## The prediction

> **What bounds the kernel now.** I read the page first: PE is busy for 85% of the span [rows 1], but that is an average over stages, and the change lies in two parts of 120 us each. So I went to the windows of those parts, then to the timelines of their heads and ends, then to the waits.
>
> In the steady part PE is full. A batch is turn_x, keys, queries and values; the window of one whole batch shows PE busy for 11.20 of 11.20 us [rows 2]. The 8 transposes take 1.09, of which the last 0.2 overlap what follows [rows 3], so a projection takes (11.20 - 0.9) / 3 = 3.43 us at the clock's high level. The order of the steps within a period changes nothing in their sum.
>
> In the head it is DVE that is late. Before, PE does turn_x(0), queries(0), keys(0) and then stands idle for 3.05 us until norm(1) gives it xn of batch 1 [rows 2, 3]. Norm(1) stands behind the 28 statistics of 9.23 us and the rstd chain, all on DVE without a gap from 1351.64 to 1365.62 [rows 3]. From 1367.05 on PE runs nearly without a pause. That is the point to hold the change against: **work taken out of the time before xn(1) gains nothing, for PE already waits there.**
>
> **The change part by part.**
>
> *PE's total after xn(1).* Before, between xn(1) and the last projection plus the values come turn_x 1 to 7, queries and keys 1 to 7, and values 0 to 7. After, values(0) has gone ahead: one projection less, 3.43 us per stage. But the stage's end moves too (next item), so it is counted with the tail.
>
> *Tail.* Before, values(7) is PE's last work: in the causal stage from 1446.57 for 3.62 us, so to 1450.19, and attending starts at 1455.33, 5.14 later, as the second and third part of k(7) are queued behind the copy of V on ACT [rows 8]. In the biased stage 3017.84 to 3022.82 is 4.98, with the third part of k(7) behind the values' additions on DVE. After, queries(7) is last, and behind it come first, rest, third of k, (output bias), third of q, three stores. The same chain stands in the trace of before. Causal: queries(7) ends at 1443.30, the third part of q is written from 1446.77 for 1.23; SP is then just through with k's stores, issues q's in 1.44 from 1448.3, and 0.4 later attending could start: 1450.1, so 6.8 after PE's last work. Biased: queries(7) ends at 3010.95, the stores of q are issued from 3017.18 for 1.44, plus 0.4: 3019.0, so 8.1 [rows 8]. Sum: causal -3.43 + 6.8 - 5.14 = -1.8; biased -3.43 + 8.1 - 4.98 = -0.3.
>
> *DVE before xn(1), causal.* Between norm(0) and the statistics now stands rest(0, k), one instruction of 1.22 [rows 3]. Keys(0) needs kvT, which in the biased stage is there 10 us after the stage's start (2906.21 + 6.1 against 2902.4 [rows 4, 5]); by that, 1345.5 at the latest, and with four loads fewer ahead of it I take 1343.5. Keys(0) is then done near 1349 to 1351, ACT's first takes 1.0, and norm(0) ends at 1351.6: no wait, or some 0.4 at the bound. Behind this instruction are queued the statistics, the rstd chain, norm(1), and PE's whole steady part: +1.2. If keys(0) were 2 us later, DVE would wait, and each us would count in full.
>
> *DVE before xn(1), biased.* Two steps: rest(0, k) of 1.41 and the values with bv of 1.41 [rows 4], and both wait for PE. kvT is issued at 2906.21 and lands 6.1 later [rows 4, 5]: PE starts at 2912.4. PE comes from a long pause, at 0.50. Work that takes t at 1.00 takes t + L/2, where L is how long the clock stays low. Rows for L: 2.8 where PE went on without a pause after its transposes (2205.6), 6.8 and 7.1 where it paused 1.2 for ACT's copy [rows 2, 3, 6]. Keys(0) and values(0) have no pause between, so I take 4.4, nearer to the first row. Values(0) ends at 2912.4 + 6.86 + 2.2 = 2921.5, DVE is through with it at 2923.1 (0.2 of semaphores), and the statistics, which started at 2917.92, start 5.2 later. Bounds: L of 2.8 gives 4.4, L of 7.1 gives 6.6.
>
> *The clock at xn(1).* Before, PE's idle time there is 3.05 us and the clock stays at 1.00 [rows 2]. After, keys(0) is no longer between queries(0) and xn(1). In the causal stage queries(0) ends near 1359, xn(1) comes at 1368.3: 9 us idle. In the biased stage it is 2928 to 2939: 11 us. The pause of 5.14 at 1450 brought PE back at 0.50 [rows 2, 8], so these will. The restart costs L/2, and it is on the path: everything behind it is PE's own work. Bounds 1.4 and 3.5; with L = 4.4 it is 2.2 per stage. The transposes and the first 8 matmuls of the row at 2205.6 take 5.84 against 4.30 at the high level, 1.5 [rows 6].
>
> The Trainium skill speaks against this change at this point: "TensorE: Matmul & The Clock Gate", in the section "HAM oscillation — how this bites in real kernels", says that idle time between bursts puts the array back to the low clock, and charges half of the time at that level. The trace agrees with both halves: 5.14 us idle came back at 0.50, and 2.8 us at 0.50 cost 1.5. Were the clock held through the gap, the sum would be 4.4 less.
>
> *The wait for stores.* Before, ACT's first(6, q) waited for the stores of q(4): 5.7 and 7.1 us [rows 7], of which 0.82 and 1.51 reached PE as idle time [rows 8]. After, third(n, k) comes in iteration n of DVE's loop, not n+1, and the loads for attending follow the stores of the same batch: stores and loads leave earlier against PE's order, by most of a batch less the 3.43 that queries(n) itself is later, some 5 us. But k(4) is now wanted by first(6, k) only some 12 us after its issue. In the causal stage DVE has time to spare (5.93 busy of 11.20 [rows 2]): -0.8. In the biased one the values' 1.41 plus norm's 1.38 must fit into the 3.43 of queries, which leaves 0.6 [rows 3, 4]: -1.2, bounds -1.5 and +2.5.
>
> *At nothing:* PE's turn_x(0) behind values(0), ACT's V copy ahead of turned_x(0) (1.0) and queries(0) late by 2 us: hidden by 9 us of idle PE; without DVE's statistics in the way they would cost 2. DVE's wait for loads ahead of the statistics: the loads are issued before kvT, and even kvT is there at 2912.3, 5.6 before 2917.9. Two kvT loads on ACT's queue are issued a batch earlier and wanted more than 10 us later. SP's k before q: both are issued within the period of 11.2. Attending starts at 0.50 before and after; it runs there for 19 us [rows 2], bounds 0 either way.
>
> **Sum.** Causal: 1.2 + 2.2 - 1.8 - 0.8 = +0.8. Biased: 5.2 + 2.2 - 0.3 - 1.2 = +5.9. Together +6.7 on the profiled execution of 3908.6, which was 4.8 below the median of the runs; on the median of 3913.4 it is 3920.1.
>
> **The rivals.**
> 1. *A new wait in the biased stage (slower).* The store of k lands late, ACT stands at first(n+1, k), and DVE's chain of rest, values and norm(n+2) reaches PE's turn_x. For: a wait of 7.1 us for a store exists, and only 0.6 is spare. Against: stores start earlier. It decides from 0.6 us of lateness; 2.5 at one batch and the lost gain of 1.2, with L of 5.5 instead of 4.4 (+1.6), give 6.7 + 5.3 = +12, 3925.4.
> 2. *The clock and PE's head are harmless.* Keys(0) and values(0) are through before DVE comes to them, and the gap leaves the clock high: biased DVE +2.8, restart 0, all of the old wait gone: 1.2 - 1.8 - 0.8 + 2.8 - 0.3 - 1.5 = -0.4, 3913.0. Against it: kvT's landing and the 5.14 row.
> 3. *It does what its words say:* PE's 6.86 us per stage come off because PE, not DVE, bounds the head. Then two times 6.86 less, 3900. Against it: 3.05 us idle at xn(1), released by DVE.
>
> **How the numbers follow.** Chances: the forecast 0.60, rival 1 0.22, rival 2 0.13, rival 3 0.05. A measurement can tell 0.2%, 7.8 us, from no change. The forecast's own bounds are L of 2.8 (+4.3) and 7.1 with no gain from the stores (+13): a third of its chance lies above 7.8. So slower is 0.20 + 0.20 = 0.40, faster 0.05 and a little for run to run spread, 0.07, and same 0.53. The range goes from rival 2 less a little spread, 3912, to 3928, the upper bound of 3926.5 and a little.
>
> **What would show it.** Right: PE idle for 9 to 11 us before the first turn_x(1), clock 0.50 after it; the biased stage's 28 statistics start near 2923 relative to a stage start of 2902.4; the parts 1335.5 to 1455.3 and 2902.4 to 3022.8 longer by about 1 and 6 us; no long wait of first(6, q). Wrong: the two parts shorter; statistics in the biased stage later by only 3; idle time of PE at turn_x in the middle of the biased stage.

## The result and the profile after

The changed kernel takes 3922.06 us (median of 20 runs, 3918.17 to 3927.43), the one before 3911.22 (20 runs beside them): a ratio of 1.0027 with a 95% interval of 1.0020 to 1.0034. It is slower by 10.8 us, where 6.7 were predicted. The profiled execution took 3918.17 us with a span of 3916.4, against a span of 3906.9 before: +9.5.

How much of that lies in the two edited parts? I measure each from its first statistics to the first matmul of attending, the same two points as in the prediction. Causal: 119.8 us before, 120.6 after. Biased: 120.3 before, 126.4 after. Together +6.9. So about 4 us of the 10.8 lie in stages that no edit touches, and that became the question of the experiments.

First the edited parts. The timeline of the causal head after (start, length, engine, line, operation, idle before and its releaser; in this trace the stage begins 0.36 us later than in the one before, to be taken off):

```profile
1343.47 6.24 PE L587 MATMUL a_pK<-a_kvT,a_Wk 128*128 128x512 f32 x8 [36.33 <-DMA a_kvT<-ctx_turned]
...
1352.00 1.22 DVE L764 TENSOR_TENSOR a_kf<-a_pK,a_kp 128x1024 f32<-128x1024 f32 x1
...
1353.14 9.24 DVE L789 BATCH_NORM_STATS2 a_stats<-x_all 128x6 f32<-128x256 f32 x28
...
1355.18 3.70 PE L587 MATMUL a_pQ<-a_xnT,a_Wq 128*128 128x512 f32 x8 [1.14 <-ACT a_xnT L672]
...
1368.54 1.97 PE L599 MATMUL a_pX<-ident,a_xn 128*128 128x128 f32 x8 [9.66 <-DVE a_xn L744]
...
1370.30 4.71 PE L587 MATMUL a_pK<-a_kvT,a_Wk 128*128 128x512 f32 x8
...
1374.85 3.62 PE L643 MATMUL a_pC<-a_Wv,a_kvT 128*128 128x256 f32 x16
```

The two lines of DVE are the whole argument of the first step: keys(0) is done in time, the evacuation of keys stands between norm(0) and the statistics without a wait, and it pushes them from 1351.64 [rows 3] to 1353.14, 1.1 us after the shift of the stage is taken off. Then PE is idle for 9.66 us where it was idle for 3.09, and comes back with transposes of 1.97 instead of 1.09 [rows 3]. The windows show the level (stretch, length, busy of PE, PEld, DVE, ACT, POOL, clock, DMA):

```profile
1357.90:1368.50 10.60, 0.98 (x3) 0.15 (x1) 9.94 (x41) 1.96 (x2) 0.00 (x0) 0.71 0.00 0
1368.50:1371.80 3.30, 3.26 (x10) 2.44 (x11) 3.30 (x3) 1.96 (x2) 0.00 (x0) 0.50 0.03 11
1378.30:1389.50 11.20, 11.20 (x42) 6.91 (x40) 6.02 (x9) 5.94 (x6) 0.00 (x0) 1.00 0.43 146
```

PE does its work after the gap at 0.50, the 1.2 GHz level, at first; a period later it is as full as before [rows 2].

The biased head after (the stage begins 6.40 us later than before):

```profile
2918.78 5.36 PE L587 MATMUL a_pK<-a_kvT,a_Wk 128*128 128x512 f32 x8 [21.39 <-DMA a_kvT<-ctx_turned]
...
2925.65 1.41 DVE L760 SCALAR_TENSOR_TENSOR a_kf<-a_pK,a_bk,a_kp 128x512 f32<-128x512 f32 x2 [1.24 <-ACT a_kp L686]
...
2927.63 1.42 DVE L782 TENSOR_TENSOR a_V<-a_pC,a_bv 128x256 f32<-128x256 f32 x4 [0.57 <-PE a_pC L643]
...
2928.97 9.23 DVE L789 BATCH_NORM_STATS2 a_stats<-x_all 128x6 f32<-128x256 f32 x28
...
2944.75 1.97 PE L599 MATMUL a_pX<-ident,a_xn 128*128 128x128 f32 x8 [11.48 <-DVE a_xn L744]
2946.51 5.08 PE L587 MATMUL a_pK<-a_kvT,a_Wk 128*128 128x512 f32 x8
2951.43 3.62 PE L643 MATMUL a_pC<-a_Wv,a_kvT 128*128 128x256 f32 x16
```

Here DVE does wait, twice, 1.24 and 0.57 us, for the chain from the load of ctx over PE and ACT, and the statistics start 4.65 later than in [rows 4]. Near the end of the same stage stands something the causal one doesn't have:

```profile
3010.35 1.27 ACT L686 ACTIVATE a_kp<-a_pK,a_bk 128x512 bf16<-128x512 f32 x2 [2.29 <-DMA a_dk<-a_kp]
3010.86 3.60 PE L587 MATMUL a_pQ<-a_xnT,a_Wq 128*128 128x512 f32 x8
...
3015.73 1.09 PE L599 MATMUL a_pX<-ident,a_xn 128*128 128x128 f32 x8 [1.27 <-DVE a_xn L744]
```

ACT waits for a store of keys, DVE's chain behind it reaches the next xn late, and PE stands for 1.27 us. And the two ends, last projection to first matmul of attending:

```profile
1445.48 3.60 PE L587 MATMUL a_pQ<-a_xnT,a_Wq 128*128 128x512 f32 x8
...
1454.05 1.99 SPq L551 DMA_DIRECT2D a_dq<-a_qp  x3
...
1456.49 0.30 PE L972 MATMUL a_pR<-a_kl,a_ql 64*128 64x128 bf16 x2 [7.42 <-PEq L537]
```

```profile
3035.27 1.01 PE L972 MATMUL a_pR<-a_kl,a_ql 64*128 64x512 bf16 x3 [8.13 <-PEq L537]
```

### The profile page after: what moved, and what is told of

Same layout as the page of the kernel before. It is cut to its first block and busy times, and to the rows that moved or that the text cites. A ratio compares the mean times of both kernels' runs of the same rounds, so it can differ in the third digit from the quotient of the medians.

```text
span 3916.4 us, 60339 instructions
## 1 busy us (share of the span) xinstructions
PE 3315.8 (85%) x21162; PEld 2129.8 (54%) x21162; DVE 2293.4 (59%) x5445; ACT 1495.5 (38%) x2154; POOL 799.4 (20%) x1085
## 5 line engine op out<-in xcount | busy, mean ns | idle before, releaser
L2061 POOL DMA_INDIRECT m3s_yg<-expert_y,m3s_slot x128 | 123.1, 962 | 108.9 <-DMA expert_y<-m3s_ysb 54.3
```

-=-=-

EXERCISE
Search the data for the string "ident" and copy each line where it appears.

COMPLETED EXERCISE
1368.54 1.97 PE L599 MATMUL a_pX<-ident,a_xn 128*128 128x128 f32 x8 [9.66 <-DVE a_xn L744]
2944.75 1.97 PE L599 MATMUL a_pX<-ident,a_xn 128*128 128x128 f32 x8 [11.48 <-DVE a_xn L744]
3015.73 1.09 PE L599 MATMUL a_pX<-ident,a_xn 128*128 128x128 f32 x8 [1.27 <-DVE a_xn L744]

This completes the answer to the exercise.